Method: dataset.importDocuments

Full name: projects.locations.processors.dataset.importDocuments

Import documents into a dataset.

HTTP request

POST https://{endpoint}/v1beta3/{dataset}:importDocuments

Where {endpoint} is one of the supported service endpoints.

Path parameters

Parameters
dataset

string

Required. The dataset resource name. Format: projects/{project}/locations/{location}/processors/{processor}/dataset It takes the form projects/{project}/locations/{location}/processors/{processor}/dataset.

Request body

The request body contains data with the following structure:

JSON representation
{
  "batchDocumentsImportConfigs": [
    {
      object (BatchDocumentsImportConfig)
    }
  ]
}
Fields
batchDocumentsImportConfigs[]

object (BatchDocumentsImportConfig)

Required. The Cloud Storage uri containing raw documents that must be imported.

Response body

If successful, the response body contains an instance of Operation.

Authorization scopes

Requires the following OAuth scope:

  • https://www.googleapis.com/auth/cloud-platform

For more information, see the Authentication Overview.

IAM Permissions

Requires the following IAM permission on the dataset resource:

  • documentai.datasets.createDocuments

For more information, see the IAM documentation.

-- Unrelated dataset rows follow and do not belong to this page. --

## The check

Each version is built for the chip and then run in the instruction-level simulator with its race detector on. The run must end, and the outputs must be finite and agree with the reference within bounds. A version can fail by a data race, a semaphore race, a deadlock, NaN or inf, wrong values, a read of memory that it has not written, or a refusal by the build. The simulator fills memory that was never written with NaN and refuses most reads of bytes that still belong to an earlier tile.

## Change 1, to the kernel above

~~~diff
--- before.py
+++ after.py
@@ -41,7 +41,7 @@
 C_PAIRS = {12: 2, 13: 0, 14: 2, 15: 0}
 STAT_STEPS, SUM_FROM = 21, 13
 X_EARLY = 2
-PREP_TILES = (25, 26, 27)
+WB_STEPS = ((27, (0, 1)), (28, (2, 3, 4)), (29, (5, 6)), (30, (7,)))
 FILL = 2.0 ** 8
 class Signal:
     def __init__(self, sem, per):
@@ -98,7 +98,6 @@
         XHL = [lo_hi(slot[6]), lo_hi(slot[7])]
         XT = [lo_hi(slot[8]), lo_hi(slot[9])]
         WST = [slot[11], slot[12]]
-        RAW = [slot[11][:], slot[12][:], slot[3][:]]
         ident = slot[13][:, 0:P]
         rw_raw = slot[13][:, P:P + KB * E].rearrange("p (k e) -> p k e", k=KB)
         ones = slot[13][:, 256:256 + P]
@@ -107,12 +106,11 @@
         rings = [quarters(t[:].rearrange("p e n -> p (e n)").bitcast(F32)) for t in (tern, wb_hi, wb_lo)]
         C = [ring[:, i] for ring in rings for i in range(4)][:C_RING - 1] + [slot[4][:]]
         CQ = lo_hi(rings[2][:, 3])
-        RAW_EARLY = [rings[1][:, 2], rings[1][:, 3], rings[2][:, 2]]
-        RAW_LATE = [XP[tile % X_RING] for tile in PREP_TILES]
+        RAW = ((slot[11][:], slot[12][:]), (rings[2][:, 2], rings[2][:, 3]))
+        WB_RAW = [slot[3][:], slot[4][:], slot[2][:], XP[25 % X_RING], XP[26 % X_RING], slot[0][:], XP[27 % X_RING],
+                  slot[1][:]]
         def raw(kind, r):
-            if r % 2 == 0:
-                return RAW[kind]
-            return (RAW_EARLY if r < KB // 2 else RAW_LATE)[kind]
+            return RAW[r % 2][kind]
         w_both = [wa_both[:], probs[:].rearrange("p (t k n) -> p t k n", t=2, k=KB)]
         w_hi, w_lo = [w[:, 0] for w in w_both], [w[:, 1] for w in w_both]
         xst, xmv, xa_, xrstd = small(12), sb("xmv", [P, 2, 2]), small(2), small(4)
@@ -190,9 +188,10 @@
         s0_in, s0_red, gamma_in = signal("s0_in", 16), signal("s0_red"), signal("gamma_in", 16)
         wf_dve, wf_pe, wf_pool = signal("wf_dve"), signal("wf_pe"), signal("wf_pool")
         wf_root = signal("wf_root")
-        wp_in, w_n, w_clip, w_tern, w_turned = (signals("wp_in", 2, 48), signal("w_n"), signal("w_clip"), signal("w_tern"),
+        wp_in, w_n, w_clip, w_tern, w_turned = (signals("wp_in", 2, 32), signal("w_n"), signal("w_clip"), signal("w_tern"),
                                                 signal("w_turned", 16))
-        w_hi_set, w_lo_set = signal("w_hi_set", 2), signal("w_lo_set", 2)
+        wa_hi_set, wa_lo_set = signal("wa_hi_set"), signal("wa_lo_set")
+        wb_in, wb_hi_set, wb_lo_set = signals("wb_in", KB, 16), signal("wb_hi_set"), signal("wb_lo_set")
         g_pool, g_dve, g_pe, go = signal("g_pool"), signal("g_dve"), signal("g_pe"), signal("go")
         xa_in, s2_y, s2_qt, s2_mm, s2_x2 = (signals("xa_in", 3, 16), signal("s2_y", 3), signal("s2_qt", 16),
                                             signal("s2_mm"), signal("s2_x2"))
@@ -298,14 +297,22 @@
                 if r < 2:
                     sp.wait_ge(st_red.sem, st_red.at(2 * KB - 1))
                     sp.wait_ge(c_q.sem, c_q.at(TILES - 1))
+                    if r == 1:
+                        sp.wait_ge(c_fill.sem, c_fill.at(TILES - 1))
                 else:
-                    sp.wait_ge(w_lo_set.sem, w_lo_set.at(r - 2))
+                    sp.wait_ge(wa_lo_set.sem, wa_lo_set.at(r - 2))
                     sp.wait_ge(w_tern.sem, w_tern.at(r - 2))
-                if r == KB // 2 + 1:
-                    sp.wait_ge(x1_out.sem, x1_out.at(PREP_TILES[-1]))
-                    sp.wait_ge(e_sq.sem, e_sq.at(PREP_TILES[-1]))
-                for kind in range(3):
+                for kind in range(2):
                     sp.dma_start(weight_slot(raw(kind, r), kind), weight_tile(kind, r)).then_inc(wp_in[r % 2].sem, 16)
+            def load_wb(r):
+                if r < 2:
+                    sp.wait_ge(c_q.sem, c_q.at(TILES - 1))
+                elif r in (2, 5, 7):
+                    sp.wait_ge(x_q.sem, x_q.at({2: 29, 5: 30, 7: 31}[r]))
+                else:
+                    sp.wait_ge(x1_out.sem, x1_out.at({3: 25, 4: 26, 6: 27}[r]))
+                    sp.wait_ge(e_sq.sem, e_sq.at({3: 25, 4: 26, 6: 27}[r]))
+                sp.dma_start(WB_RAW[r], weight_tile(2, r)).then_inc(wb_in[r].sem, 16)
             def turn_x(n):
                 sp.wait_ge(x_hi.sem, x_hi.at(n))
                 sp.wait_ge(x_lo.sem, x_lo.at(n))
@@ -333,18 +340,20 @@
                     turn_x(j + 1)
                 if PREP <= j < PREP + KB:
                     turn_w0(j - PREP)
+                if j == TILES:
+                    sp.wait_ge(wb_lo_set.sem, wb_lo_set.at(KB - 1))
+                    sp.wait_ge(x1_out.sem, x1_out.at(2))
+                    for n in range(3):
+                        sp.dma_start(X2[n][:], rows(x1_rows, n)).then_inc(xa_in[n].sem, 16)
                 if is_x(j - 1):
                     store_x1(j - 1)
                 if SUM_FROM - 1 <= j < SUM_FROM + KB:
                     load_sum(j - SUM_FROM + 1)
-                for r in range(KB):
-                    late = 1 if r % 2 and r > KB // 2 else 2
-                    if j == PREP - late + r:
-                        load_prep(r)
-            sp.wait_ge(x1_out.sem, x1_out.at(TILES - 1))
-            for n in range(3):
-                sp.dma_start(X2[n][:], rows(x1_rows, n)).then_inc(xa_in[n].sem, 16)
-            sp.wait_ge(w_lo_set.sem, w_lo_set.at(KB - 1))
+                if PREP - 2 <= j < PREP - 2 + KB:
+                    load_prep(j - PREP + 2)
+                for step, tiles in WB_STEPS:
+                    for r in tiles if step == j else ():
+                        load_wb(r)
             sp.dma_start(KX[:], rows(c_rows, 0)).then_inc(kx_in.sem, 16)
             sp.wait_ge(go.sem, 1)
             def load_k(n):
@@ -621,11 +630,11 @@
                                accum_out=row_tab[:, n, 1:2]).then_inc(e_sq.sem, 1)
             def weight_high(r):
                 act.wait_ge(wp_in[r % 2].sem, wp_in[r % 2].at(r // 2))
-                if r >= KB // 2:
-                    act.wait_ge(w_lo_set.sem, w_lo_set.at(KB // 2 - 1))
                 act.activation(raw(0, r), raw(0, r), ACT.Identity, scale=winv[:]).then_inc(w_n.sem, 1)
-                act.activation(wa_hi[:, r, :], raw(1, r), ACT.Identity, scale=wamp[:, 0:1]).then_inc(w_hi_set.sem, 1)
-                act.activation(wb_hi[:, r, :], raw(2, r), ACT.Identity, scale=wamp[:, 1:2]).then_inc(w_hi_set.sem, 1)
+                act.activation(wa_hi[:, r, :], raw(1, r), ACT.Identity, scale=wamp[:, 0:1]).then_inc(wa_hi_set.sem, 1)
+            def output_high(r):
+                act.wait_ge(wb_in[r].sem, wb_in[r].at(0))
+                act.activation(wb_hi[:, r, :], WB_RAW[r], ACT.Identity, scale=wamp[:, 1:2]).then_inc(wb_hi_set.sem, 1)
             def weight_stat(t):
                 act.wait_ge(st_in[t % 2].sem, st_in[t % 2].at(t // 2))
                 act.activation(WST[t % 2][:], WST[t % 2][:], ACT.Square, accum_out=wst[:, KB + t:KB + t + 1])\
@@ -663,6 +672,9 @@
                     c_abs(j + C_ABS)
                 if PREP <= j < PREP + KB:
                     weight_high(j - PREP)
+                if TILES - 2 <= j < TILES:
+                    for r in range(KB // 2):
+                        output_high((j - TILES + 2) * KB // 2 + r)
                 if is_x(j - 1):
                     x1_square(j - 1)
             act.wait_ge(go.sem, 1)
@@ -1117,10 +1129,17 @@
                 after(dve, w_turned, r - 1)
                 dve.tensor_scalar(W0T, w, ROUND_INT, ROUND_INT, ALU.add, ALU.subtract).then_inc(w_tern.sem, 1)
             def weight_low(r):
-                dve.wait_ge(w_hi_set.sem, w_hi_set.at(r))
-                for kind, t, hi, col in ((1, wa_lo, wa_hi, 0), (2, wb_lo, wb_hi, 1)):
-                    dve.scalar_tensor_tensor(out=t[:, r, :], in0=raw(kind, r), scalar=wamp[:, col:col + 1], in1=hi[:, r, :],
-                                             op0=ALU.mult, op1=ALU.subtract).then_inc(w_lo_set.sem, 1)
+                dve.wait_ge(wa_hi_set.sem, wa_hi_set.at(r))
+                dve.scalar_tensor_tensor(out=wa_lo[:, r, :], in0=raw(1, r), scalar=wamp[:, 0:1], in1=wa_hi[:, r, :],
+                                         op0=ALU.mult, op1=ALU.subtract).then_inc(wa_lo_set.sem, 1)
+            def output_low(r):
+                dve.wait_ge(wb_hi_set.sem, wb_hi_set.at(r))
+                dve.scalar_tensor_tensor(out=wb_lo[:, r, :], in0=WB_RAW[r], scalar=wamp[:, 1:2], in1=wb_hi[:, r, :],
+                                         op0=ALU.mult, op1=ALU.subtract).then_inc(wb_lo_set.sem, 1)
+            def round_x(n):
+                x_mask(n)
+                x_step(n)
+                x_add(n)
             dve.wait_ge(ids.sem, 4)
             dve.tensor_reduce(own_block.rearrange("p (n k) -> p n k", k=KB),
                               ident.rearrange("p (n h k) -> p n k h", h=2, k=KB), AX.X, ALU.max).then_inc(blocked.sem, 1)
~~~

BatchDocumentsImportConfig

Config for importing documents. Each batch can have its own dataset split type.

JSON representation
{
  "batchInputConfig": {
    object (BatchDocumentsInputConfig)
  },

  // Union field split_type_config can be only one of the following:
  "datasetSplit": enum (DatasetSplitType),
  "autoSplitConfig": {
    object (AutoSplitConfig)
  }
  // End of list of possible types for union field split_type_config.
}
Fields
batchInputConfig

object (BatchDocumentsInputConfig)

The common config to specify a set of documents used as input.

Union field split_type_config.

split_type_config can be only one of the following:

datasetSplit

enum (DatasetSplitType)

Target dataset split where the documents must be stored.

autoSplitConfig

object (AutoSplitConfig)

If set, documents will be automatically split into training and test split category with the specified ratio.

AutoSplitConfig

The config for auto-split.

JSON representation
{
  "trainingSplitRatio": number
}
Fields
trainingSplitRatio

number

Ratio of training dataset split.